- _About this task_
Starting with the line that contains "7. Scalar against" and stopping after the line that contains "Only after m", copy the entries below exactly. Include nothing else.

[Records contained in a dataset]

· · · ·

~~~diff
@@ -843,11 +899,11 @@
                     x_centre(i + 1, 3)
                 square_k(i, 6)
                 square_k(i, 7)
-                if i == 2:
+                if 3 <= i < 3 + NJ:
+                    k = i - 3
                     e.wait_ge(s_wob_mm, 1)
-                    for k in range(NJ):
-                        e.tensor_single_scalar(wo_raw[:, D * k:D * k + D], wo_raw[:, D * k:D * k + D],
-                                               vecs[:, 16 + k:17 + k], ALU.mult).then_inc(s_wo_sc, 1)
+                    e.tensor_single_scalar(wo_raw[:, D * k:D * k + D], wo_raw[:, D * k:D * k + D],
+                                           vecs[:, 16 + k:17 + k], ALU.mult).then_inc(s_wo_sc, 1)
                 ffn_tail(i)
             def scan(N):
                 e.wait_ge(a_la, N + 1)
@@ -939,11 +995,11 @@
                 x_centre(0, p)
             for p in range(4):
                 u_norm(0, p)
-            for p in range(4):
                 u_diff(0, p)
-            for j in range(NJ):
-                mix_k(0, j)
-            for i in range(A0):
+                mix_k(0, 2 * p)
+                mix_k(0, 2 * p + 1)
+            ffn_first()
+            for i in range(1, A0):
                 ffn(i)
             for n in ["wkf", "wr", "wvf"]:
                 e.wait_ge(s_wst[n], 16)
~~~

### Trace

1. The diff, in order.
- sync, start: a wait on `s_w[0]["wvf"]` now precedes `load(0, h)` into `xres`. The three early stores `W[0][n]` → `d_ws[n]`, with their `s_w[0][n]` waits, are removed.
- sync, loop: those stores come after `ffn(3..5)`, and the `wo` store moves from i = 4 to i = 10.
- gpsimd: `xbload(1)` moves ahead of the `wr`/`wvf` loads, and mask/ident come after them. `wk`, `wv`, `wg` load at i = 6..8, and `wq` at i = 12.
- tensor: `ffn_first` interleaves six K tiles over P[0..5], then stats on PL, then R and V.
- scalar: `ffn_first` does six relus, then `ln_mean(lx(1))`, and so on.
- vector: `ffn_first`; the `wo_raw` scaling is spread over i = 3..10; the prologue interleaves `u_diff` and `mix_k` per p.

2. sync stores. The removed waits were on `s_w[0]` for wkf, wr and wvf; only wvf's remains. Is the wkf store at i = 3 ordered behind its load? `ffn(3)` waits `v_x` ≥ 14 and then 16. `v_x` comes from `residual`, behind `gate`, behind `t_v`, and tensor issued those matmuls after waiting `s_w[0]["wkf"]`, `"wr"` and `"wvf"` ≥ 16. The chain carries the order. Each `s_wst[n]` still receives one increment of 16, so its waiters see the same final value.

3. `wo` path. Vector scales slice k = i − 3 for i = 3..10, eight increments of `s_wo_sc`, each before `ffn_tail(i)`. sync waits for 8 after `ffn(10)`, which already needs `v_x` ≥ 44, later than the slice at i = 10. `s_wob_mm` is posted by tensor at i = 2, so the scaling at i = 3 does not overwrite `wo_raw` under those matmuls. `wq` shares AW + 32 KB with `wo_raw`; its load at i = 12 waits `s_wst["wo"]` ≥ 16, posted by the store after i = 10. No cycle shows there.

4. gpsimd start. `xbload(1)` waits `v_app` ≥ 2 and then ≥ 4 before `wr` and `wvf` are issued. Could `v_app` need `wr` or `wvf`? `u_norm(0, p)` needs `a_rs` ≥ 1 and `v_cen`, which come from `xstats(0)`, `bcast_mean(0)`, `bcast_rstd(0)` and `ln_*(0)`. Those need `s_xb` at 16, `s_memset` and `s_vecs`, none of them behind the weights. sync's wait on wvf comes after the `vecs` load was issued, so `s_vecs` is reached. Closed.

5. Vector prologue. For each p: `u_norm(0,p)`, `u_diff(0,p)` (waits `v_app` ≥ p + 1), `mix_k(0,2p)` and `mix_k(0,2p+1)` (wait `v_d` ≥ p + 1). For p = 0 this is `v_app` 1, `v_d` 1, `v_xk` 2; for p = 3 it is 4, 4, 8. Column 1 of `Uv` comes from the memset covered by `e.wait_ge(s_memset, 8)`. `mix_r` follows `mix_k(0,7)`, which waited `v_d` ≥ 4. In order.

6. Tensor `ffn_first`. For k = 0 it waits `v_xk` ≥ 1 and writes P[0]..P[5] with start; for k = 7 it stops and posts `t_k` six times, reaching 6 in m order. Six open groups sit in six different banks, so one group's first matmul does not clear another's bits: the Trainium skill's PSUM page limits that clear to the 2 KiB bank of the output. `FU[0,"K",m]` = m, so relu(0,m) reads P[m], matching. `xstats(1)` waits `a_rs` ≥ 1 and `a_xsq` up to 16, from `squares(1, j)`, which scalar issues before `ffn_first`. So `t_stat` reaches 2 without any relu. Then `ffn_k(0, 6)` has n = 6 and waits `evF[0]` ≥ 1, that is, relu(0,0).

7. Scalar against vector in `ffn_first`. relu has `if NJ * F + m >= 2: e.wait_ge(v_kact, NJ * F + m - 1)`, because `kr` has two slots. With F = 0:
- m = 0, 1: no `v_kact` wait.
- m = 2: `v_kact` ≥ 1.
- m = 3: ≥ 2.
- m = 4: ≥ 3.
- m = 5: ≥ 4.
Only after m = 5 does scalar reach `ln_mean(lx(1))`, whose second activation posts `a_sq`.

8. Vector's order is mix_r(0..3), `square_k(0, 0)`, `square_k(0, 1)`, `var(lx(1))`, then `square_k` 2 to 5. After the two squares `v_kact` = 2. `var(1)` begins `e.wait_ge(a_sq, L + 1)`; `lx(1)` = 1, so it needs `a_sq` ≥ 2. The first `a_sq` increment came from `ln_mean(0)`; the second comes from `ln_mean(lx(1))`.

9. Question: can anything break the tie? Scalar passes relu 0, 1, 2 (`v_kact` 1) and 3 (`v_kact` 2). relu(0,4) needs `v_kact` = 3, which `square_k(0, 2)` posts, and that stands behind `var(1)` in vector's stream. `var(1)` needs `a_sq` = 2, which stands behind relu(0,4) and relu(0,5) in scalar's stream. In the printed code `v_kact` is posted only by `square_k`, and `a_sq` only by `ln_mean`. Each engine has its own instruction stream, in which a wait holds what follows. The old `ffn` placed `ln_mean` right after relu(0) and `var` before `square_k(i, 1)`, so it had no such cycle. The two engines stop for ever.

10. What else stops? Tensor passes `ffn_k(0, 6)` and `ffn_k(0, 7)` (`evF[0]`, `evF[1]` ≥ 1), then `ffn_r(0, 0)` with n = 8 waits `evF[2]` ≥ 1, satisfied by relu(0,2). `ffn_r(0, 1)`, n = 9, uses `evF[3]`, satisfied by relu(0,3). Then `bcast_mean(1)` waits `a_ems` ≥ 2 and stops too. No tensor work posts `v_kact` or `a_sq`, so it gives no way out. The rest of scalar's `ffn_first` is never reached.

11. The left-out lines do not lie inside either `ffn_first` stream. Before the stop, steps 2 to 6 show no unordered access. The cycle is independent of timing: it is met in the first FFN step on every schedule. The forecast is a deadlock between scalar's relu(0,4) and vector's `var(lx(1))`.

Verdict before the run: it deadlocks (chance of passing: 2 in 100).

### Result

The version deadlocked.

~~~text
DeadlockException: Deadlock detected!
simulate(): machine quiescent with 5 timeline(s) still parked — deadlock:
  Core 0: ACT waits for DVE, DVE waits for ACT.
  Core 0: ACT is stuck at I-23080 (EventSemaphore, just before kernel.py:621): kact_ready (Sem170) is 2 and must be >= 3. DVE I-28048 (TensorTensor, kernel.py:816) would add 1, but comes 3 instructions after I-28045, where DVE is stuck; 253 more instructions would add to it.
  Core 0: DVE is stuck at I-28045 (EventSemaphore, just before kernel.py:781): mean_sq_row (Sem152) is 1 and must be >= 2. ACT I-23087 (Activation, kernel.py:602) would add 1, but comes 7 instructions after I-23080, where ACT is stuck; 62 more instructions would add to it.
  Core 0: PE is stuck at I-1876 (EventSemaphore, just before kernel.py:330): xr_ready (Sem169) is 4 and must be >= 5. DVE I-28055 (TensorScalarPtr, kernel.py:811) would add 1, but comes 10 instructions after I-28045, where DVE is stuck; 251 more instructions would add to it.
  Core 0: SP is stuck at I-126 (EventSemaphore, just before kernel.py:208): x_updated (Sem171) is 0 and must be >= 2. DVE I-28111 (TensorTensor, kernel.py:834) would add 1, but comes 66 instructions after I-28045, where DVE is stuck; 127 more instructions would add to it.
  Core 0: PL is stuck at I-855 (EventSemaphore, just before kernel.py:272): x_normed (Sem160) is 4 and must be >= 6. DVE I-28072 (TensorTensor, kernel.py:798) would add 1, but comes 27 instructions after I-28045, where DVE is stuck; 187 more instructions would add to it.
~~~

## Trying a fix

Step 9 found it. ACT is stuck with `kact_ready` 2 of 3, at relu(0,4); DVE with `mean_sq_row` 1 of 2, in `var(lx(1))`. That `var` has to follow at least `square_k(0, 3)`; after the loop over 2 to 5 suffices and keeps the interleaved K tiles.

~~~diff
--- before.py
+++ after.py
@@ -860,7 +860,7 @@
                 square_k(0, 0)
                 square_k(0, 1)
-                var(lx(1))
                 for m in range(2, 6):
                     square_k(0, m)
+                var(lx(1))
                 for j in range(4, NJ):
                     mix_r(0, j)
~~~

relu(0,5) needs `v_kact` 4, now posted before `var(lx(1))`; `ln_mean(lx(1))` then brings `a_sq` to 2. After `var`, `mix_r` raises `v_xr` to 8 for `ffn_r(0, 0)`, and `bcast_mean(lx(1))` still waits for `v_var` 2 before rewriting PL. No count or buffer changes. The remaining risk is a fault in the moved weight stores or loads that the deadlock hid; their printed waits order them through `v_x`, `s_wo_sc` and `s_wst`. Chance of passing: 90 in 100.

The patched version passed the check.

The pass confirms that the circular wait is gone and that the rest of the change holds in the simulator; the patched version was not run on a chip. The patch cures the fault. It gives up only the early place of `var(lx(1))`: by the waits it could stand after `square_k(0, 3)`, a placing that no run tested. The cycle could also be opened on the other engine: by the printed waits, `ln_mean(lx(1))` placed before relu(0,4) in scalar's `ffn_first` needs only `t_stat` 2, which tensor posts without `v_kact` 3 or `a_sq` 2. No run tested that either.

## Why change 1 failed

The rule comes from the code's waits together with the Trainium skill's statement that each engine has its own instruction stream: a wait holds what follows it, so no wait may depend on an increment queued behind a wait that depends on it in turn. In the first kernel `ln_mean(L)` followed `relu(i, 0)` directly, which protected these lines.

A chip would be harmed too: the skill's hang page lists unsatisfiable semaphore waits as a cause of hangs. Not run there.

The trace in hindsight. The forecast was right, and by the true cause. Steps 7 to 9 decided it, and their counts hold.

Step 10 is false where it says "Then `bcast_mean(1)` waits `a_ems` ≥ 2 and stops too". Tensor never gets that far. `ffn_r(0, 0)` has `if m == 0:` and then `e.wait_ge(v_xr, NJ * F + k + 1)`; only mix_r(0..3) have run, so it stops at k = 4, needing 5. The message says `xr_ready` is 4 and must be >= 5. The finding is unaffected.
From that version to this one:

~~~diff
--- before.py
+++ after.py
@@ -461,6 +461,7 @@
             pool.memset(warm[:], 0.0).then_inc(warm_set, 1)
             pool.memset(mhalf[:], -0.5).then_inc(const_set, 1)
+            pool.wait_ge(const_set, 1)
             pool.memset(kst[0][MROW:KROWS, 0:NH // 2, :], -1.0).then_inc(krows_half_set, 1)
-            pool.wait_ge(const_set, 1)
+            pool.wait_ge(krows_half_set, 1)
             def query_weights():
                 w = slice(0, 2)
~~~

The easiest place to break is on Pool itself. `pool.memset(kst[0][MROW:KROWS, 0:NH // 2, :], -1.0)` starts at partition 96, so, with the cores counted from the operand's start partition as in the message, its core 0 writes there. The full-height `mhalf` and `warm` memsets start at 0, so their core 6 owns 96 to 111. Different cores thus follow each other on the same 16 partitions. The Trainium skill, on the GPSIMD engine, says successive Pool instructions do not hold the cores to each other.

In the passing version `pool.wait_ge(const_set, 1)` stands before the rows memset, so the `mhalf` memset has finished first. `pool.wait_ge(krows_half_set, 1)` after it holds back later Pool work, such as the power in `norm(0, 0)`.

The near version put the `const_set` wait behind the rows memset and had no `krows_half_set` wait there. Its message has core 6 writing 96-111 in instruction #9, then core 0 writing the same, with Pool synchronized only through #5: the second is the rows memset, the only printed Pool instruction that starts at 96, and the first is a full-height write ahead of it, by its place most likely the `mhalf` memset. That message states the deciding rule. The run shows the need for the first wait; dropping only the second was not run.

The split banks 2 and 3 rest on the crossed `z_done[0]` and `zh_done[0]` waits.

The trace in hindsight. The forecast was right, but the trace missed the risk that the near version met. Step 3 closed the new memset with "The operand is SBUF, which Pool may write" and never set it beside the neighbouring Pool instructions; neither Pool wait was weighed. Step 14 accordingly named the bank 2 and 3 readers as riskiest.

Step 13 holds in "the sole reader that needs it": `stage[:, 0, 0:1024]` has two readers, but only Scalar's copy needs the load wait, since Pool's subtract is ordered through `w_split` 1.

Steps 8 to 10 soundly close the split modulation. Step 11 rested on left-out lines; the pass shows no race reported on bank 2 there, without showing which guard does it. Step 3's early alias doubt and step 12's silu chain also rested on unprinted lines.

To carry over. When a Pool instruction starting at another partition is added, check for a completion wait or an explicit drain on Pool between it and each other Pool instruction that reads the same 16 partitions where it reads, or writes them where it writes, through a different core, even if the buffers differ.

· · · ·

- _Exercise response_
7. Scalar against vector in `ffn_first`. relu has `if NJ * F + m >= 2: e.wait_ge(v_kact, NJ * F + m - 1)`, because `kr` has two slots. With F = 0:
- m = 0, 1: no `v_kact` wait.
- m = 2: `v_kact` ≥ 1.
- m = 3: ≥ 2.
- m = 4: ≥ 3.
- m = 5: ≥ 4.
Only after m = 5 does scalar reach `ln_mean(lx(1))`, whose second activation posts `a_sq`.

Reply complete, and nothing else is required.